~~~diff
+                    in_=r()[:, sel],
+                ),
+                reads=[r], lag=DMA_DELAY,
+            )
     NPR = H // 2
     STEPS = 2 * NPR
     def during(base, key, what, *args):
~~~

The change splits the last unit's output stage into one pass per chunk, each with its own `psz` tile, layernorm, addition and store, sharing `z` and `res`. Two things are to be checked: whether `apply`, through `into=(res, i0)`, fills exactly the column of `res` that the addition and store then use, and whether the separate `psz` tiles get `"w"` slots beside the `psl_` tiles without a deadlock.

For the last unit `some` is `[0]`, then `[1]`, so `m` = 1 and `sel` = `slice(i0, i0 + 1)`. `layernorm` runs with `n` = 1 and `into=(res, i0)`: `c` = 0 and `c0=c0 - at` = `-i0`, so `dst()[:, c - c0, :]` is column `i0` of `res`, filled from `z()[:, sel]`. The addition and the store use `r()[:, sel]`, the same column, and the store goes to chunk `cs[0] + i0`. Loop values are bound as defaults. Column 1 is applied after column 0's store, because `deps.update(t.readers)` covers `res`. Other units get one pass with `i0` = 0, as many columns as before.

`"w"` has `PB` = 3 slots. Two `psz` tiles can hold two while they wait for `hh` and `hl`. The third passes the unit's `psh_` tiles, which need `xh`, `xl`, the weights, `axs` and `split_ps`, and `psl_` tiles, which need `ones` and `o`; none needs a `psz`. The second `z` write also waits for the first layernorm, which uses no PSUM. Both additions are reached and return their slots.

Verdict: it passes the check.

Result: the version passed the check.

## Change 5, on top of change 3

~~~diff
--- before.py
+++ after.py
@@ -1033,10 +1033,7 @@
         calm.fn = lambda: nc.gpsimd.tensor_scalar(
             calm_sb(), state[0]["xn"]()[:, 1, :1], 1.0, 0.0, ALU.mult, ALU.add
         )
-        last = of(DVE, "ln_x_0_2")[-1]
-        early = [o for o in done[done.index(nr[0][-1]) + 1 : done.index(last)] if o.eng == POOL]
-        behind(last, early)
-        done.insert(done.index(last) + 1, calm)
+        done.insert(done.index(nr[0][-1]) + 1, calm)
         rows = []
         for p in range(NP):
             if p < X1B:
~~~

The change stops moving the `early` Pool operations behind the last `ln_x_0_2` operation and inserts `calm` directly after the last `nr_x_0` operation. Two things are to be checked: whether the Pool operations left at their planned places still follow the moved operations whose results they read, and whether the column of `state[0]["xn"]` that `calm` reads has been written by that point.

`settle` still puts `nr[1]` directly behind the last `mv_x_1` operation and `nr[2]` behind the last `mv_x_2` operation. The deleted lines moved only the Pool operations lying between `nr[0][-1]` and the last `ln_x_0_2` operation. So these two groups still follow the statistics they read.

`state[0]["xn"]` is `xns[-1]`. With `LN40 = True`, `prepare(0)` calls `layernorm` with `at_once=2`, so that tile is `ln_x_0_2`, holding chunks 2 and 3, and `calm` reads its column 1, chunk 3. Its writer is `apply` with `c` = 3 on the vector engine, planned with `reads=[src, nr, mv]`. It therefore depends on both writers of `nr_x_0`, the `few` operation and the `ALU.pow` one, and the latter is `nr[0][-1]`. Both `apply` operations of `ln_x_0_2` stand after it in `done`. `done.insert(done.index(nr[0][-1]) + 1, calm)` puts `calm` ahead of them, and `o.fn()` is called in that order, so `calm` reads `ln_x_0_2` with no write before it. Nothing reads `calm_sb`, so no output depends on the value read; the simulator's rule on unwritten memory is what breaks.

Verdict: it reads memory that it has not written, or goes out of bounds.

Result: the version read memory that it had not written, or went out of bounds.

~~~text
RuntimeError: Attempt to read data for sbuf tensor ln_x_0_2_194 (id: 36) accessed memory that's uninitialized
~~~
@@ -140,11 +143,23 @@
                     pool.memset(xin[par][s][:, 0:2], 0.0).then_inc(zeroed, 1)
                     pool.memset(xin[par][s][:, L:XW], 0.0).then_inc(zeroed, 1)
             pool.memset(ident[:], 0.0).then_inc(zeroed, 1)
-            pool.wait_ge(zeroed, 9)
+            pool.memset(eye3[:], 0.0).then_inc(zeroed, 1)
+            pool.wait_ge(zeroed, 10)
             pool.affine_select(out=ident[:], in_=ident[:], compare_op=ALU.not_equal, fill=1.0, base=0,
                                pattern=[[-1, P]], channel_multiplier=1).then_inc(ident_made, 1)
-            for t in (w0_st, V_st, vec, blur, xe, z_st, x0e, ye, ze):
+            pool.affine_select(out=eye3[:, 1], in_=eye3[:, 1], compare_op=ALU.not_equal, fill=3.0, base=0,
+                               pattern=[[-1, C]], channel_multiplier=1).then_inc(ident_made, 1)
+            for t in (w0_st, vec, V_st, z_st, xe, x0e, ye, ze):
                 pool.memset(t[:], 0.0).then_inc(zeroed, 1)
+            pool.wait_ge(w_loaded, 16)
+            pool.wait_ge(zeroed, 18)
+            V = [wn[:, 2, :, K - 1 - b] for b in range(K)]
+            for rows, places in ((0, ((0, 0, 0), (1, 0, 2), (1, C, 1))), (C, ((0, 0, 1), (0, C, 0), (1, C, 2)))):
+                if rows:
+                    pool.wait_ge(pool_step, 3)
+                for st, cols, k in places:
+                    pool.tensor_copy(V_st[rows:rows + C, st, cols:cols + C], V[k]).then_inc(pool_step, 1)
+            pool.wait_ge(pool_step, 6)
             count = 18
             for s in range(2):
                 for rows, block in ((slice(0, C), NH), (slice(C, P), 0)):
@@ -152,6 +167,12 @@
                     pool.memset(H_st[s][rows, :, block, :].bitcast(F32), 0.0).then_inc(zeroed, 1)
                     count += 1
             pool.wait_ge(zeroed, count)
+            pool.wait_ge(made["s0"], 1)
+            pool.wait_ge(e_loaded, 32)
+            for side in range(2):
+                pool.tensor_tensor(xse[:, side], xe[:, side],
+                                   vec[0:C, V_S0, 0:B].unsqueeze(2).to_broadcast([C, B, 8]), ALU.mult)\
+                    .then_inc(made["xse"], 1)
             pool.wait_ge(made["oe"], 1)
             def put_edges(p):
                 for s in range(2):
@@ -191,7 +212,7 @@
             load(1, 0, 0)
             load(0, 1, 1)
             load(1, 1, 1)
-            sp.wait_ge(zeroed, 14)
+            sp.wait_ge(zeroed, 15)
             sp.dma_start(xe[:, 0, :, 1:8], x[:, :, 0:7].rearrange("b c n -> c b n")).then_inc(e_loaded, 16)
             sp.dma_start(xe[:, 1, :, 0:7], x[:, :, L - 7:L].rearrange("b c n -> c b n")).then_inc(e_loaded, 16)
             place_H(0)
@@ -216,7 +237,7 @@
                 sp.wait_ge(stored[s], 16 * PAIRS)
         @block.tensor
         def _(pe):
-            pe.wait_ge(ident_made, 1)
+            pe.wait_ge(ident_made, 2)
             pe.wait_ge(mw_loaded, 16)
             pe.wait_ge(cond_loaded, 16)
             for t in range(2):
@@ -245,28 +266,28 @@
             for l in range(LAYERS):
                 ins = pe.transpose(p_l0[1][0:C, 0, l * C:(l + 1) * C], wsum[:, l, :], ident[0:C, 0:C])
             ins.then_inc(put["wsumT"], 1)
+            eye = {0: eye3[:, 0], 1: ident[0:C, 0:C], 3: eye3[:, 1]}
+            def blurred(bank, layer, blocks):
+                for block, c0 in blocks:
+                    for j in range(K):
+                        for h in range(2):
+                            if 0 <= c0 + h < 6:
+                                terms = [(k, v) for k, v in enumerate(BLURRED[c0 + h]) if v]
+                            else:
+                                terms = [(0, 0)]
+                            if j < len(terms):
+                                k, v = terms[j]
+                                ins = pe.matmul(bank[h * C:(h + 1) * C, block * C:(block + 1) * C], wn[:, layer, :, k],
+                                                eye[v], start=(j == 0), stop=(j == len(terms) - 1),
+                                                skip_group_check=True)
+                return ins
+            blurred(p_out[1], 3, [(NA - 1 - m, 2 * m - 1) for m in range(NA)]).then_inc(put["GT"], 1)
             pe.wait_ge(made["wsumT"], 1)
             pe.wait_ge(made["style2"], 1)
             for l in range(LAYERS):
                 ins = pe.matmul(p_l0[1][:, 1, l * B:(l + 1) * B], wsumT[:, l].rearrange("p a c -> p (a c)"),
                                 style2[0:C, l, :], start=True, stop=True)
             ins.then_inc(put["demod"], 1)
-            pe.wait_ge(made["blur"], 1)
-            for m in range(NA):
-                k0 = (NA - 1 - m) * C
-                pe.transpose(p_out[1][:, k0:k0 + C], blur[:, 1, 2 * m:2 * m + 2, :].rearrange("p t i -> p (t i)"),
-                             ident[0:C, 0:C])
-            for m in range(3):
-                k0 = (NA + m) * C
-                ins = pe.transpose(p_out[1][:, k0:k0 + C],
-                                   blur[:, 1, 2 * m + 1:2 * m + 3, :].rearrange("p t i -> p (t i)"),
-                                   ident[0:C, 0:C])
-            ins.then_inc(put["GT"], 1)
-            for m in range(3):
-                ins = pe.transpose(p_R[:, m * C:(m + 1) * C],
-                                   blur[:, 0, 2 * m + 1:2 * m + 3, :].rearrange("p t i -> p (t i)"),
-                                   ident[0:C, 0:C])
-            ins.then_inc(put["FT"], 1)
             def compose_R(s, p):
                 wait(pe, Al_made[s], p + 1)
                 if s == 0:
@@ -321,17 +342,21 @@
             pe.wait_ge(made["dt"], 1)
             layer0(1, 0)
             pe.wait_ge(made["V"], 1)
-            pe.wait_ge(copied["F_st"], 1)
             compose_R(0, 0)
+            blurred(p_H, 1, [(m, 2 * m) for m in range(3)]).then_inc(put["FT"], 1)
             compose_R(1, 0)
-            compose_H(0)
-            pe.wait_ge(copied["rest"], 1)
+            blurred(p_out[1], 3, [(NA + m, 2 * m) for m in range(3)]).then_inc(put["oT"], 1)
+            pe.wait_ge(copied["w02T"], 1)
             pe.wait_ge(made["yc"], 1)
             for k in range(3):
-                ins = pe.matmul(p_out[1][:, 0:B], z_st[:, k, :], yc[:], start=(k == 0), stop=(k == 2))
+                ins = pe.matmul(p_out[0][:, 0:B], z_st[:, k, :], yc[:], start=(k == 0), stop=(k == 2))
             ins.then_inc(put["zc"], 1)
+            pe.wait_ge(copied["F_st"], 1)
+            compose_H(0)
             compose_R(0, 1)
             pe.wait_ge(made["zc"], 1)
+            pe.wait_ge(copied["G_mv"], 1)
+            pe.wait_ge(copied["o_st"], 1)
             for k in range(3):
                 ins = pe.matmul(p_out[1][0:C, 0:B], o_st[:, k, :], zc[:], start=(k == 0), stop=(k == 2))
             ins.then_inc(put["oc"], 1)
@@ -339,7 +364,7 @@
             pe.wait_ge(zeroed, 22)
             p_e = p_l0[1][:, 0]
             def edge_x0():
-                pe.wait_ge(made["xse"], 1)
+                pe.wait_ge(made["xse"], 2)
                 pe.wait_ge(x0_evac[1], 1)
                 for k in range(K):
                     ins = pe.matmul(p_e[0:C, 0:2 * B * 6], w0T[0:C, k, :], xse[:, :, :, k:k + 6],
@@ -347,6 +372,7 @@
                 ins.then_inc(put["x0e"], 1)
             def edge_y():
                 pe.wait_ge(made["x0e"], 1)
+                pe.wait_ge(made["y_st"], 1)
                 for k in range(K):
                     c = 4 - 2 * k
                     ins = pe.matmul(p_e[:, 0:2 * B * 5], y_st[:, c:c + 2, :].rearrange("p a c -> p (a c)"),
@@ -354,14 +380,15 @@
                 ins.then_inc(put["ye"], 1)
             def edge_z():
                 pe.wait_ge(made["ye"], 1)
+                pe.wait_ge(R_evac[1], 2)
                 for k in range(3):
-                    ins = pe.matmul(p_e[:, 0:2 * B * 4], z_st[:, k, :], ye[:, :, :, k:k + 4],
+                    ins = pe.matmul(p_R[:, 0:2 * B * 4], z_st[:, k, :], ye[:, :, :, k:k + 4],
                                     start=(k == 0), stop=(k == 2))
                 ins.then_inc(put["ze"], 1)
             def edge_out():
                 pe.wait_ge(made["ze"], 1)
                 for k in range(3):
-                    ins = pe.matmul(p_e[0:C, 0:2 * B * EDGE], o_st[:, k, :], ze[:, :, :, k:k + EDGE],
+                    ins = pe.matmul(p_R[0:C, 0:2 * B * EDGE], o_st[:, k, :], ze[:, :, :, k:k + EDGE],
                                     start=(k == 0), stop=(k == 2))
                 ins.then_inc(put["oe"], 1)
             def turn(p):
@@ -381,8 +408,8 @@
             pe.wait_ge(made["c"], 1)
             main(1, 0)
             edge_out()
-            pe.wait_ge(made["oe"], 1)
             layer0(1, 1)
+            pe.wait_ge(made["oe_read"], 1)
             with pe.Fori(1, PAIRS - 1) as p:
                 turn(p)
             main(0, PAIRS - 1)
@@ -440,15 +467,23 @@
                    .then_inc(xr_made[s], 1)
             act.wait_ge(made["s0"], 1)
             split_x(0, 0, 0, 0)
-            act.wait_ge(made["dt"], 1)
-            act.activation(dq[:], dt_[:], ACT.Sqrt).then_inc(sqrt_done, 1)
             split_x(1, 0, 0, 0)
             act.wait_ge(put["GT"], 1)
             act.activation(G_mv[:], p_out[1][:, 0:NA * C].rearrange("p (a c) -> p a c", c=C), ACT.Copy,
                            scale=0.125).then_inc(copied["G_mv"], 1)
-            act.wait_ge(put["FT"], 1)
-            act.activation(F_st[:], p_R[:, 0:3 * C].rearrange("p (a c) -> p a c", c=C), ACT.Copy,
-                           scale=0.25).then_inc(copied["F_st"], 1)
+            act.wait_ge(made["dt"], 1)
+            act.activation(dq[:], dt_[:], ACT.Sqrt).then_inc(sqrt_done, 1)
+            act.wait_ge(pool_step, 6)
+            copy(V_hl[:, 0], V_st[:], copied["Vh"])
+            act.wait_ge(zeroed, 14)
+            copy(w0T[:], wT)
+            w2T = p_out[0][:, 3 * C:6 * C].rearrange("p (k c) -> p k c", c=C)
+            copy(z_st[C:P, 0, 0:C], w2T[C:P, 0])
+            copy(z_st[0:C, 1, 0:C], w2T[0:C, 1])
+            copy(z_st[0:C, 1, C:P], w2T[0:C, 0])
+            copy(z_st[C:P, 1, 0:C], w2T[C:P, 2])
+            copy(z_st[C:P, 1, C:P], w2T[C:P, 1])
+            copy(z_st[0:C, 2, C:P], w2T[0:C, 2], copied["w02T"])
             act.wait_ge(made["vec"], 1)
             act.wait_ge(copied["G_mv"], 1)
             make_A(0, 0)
○ ○ ○ ○ ○ ○ ○
Set down the lines of the listing above verbatim, first line through the line containing "For the last", inclusive; add no other lines.

~~~diff
+                    in_=r()[:, sel],
+                ),
+                reads=[r], lag=DMA_DELAY,
+            )
     NPR = H // 2
     STEPS = 2 * NPR
     def during(base, key, what, *args):
~~~

The change splits the last unit's output stage into one pass per chunk, each with its own `psz` tile, layernorm, addition and store, sharing `z` and `res`. Two things are to be checked: whether `apply`, through `into=(res, i0)`, fills exactly the column of `res` that the addition and store then use, and whether the separate `psz` tiles get `"w"` slots beside the `psl_` tiles without a deadlock.

For the last unit `some` is `[0]`, then `[1]`, so `m` = 1 and `sel` = `slice(i0, i0 + 1)`. `layernorm` runs with `n` = 1 and `into=(res, i0)`: `c` = 0 and `c0=c0 - at` = `-i0`, so `dst()[:, c - c0, :]` is column `i0` of `res`, filled from `z()[:, sel]`. The addition and the store use `r()[:, sel]`, the same column, and the store goes to chunk `cs[0] + i0`. Loop values are bound as defaults. Column 1 is applied after column 0's store, because `deps.update(t.readers)` covers `res`. Other units get one pass with `i0` = 0, as many columns as before.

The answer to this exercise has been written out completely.